The reality is likely to be closer to the results obtained with score 0, which includes all the reads obtained by high-throughput sequencing. Our poor knowledge of Deltaproteobacteria is confirmed by Janssen in 2006 and is due to the focus of most studies on unknown Acidobacteria and Verrucomicrobia rather than on unknown Deltaproteobacteria.

Our runs at score 0.80 and score 0 yield conflicting results for Actinomycetales sequences; also, a decrease with depth at score 0.80 and no change in the topsoil followed by an increase at 45 cm at score 0. One should stress that many Actinomycetales genera remain unknown [3], and the percentages of assignment observed here (62.70, 54.51, and 30.83 % at 10, 25, and 45 cm, respectively) suggest that the proportion of unknown Actinobacteridae members increases with increasing depth. This might explain the discrepancy. Unlike the other taxonomic ranks studied here, the Actinobacteria seem not to be influenced by the measured physicochemical parameters, apart from the observed negative correlations with soil moisture and magnesium content. The Actinobacteria are indeed believed to be adapted to resource-limited conditions and to life in the deep soil [40, 41], where competition between bacteria is furthermore less important.

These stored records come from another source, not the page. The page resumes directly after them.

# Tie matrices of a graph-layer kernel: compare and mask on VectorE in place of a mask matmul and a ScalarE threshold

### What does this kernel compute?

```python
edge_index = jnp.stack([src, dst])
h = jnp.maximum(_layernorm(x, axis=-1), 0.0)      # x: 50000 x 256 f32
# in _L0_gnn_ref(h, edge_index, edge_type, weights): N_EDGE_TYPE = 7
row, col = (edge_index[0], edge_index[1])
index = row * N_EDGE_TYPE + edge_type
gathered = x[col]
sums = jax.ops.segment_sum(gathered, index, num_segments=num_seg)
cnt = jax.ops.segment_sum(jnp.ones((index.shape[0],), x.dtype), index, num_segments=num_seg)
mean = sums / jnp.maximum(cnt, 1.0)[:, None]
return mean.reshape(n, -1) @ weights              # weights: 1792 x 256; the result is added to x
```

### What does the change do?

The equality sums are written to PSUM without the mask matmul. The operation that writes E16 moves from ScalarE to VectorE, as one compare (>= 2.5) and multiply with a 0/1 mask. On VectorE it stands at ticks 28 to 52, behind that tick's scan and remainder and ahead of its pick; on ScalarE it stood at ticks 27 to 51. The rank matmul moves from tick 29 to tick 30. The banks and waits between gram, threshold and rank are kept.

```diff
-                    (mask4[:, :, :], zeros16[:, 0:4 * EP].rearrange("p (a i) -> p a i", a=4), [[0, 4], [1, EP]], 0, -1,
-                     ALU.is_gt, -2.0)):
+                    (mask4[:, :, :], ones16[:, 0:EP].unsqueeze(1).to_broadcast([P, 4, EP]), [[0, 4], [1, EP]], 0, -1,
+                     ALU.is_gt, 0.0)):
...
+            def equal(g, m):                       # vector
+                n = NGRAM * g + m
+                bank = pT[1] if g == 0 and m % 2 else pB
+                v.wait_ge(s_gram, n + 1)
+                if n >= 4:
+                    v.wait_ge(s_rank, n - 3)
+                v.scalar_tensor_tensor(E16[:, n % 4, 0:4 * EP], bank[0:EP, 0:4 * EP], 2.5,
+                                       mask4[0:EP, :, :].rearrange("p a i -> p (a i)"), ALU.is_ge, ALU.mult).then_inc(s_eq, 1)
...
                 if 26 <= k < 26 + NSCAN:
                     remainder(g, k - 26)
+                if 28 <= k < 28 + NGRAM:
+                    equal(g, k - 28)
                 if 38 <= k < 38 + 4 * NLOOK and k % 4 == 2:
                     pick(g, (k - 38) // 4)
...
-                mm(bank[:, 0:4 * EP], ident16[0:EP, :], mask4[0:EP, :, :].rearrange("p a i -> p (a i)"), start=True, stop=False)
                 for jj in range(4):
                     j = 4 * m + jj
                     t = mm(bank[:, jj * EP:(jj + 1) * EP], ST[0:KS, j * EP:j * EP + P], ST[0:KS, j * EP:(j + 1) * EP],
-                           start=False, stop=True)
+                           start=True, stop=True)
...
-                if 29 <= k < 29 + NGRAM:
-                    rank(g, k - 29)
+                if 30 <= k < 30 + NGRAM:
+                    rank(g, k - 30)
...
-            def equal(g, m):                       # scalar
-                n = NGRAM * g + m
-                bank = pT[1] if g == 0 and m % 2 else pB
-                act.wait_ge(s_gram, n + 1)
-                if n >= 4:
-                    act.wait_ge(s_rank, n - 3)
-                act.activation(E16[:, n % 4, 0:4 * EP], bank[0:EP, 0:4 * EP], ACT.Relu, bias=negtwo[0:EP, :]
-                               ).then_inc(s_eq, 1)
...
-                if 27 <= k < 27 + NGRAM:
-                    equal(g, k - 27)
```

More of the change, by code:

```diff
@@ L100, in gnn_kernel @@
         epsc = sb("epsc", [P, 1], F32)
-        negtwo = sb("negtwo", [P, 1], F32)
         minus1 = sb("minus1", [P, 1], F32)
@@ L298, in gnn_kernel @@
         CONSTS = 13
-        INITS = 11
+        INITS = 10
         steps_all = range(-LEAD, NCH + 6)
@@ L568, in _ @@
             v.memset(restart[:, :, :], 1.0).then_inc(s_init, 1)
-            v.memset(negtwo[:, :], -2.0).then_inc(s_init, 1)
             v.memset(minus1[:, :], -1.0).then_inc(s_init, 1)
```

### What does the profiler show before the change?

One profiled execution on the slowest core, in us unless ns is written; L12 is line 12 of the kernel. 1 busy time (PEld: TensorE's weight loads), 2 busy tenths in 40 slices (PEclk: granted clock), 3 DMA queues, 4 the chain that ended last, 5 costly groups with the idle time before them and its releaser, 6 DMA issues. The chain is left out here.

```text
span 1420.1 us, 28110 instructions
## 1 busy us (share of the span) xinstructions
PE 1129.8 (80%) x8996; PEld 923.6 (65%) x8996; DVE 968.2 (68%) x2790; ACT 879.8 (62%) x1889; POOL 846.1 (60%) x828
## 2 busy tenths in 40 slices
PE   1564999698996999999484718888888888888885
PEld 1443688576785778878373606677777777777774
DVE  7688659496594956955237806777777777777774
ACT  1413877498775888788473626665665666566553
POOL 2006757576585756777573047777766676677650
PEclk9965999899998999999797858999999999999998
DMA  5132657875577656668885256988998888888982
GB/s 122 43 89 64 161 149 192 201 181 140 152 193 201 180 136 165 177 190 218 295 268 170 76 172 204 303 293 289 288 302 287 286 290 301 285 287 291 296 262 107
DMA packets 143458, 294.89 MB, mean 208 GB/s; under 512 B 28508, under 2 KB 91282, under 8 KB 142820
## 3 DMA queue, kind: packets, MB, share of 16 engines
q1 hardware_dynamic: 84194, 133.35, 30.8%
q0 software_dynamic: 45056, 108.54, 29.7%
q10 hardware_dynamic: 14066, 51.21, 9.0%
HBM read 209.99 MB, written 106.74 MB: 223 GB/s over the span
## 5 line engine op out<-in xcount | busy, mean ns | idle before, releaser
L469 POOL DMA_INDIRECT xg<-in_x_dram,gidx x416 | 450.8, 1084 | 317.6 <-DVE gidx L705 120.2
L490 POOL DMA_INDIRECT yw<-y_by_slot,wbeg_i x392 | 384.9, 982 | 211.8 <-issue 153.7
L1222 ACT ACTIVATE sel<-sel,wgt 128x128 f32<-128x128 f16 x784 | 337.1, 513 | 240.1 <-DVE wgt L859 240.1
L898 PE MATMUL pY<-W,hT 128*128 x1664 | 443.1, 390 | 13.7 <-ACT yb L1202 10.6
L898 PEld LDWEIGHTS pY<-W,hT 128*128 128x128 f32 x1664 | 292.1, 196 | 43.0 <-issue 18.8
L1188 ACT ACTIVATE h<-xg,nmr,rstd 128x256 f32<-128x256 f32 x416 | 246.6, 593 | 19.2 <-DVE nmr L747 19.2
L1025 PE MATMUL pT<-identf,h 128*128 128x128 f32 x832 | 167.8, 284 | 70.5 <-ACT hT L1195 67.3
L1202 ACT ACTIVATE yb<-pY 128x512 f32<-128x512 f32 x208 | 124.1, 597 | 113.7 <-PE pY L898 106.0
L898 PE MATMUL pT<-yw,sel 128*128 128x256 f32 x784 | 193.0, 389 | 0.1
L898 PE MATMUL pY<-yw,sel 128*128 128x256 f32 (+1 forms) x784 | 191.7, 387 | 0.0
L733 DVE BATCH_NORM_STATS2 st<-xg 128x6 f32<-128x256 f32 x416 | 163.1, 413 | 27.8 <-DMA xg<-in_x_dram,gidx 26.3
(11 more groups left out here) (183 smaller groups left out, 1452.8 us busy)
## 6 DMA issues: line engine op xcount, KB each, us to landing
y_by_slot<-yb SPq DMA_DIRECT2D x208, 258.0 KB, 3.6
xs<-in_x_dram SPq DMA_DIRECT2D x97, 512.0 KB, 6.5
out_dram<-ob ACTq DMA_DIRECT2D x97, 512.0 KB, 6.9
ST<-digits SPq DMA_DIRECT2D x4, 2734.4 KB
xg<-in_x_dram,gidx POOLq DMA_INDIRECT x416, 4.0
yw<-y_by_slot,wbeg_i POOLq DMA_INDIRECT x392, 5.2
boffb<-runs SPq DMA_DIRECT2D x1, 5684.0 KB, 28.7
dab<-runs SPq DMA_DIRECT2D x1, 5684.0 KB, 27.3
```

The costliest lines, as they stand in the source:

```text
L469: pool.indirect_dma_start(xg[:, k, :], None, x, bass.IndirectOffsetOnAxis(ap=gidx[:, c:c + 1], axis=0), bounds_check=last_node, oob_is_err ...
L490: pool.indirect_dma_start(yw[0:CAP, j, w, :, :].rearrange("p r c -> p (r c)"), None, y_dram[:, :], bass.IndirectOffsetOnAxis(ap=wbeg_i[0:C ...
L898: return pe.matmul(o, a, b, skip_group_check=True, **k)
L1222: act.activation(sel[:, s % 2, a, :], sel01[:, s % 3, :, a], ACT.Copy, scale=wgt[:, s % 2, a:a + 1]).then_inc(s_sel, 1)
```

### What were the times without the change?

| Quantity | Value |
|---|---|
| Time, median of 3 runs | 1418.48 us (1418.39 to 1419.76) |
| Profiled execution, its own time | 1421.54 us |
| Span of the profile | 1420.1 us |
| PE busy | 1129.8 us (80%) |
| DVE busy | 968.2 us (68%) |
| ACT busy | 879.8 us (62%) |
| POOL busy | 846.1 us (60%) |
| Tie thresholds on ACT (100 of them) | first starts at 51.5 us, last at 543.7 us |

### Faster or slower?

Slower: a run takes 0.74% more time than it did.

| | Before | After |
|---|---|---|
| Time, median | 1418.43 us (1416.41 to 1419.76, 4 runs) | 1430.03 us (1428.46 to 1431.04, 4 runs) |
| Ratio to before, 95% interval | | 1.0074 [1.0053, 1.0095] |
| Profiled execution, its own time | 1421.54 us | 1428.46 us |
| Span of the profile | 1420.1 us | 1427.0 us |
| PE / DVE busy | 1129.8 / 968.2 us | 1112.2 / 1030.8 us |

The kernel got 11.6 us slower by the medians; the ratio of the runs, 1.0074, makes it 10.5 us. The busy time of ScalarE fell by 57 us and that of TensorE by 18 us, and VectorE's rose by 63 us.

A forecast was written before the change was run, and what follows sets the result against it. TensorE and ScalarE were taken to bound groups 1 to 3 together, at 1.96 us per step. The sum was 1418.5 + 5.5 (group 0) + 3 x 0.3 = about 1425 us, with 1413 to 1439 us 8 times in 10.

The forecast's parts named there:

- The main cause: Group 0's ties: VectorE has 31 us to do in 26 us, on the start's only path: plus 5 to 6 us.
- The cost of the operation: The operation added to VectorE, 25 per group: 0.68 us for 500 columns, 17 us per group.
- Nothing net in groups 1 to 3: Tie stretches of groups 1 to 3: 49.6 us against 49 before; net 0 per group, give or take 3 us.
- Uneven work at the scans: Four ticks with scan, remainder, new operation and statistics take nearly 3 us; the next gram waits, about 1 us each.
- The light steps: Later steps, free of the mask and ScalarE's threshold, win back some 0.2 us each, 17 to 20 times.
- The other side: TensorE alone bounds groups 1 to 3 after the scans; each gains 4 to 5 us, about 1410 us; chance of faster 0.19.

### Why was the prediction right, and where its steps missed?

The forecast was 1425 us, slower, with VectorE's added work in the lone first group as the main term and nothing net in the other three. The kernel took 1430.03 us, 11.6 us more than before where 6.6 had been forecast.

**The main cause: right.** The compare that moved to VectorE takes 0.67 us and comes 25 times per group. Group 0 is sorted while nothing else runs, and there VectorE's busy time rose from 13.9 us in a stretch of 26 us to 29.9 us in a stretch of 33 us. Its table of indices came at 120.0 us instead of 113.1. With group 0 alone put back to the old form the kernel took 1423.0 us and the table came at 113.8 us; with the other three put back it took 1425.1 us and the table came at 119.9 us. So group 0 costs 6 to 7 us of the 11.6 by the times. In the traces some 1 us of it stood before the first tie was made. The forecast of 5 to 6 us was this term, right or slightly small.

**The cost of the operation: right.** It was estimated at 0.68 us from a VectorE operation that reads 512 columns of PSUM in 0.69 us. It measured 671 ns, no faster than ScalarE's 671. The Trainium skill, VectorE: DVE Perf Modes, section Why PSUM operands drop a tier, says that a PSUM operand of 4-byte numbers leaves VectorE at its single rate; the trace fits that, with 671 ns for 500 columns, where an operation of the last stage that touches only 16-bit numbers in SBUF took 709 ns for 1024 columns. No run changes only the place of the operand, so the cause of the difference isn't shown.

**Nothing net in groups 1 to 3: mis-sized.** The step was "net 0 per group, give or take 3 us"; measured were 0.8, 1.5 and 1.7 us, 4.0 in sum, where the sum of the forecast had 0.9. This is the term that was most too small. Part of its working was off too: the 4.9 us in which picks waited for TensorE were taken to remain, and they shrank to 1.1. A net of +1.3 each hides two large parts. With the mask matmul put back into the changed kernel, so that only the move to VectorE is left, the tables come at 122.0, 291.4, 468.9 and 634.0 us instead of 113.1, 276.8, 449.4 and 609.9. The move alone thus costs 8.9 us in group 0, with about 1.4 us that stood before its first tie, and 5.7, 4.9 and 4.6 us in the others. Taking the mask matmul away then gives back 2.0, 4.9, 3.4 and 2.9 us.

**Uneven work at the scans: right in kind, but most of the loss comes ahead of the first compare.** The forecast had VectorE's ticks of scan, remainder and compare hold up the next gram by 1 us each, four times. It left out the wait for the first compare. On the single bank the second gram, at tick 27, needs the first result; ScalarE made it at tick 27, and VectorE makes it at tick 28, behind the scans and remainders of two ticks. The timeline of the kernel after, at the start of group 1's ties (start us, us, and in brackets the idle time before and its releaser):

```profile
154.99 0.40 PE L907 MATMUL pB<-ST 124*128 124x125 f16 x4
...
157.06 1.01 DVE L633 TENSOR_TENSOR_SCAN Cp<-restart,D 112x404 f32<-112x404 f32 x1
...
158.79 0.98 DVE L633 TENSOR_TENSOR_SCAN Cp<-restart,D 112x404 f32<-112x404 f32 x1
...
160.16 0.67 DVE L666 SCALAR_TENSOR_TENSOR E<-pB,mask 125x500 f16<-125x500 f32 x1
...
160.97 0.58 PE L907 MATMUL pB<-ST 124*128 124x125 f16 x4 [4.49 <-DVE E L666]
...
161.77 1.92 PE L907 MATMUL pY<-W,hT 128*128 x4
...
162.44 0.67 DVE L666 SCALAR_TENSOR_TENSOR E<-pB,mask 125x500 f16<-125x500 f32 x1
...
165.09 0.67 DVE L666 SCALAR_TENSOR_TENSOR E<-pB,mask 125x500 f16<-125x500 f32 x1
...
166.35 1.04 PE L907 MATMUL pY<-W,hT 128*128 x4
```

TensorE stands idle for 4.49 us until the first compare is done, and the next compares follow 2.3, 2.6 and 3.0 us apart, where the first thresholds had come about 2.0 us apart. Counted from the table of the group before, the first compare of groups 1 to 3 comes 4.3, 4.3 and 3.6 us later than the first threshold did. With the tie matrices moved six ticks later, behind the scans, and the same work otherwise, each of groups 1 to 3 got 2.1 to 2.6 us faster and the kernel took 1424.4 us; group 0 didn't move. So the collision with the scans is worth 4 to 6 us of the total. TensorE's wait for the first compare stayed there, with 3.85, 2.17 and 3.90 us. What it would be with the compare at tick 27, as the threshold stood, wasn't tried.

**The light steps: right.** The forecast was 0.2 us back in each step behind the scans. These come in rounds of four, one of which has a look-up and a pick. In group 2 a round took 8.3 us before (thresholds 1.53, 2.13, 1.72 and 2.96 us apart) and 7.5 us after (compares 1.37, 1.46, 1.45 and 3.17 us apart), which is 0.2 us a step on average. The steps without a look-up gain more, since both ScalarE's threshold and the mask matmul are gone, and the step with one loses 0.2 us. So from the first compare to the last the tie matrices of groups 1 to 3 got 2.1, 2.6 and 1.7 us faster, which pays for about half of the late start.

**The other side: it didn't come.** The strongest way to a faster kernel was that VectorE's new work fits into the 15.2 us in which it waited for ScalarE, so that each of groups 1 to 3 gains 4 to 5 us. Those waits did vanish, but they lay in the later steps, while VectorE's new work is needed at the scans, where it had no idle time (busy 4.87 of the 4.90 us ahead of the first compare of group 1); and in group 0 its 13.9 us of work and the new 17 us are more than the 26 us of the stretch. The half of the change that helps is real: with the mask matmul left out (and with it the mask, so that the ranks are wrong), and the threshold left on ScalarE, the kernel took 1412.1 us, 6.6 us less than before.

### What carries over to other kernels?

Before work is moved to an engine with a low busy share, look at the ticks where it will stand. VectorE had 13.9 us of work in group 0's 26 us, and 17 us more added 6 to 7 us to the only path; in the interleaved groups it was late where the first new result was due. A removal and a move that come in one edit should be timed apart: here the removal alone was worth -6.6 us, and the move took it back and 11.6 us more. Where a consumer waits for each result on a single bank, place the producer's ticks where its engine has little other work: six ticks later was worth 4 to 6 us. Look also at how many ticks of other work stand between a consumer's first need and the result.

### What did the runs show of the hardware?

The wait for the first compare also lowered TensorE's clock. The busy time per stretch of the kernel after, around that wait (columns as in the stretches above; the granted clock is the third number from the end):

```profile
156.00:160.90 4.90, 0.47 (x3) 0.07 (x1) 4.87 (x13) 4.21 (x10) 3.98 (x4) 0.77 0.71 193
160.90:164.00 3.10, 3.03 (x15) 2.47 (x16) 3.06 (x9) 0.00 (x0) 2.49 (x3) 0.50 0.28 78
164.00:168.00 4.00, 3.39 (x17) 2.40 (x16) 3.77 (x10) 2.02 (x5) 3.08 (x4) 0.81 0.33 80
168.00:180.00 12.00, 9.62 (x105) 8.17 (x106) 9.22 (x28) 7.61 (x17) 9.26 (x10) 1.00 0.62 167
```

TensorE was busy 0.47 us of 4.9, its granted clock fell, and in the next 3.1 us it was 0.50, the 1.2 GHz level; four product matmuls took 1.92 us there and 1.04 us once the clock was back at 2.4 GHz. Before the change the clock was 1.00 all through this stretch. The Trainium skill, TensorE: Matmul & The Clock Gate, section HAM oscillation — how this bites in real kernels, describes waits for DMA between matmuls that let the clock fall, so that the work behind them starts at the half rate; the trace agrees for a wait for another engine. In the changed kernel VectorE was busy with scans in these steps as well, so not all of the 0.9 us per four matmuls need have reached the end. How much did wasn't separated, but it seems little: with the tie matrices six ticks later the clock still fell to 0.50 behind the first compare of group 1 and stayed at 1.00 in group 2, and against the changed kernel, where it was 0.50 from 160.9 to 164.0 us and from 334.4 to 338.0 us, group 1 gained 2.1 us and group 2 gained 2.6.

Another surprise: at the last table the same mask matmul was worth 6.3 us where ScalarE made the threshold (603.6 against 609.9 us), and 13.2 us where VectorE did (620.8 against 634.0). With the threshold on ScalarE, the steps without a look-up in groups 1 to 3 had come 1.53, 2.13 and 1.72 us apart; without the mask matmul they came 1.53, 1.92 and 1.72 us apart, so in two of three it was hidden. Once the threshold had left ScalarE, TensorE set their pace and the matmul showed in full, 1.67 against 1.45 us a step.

In conclusion, we have investigated the diversity of bacterial communities in a profile of a winter wheat field with a new taxonomic assignment approach. The depth appears to affect most of the bacterial taxonomic ranks identified here, and Proteobacteria, Bacteroidetes, Acidobacteria, and Actinobacteridae appear as the most affected. The observed shifts correlate with shifts in physicochemical parameters, especially the carbon, nitrogen, and/or potassium content, and/or the decrease in oxygen with increasing depth. The observed changes in parameters and communities are more pronounced between 25 and 45 cm than between 10 and 25 cm, and the number of unknown bacteria increases with depth. By including an RDP Classifier run at score 0, in addition to the main run at 0.80 and a confirmation run at 0.99 (yielding good confirmation in most cases), we have been able to gain information on the unknown as well as the known bacteria in our samples. The results obtained with score 0 highlight the bias introduced at higher confidence levels: if one considers the samples taken at 45 cm, for example, the assignment percentage of the run at score 0.80 versus the run at score 0 was only 4.18 % for deltaproteobacterial sequences and 18.81 % for sphingobacterial sequences. The assignment percentage of a run at score 0.95 to 0.98 would have been even lower, and these scores are sometimes used in the literature [4244]. This bias can lead to erroneous conclusions (see the above-mentioned conflicting results regarding the influence of depth on deltaproteobacteria). We therefore recommend using bootstrap score 0 in addition to a higher score such as 0.50 or 0.80 when assigning sequences with RDP Classifier. Yet, the use of score 0 does not enable one to identify the exact species, and agricultural soils contain many unknown species that remain to be identified and studied.

Sequence Accession Number

Pyrotag sequences reported in this study were deposited in the GenBank database with the accession number SRP029463.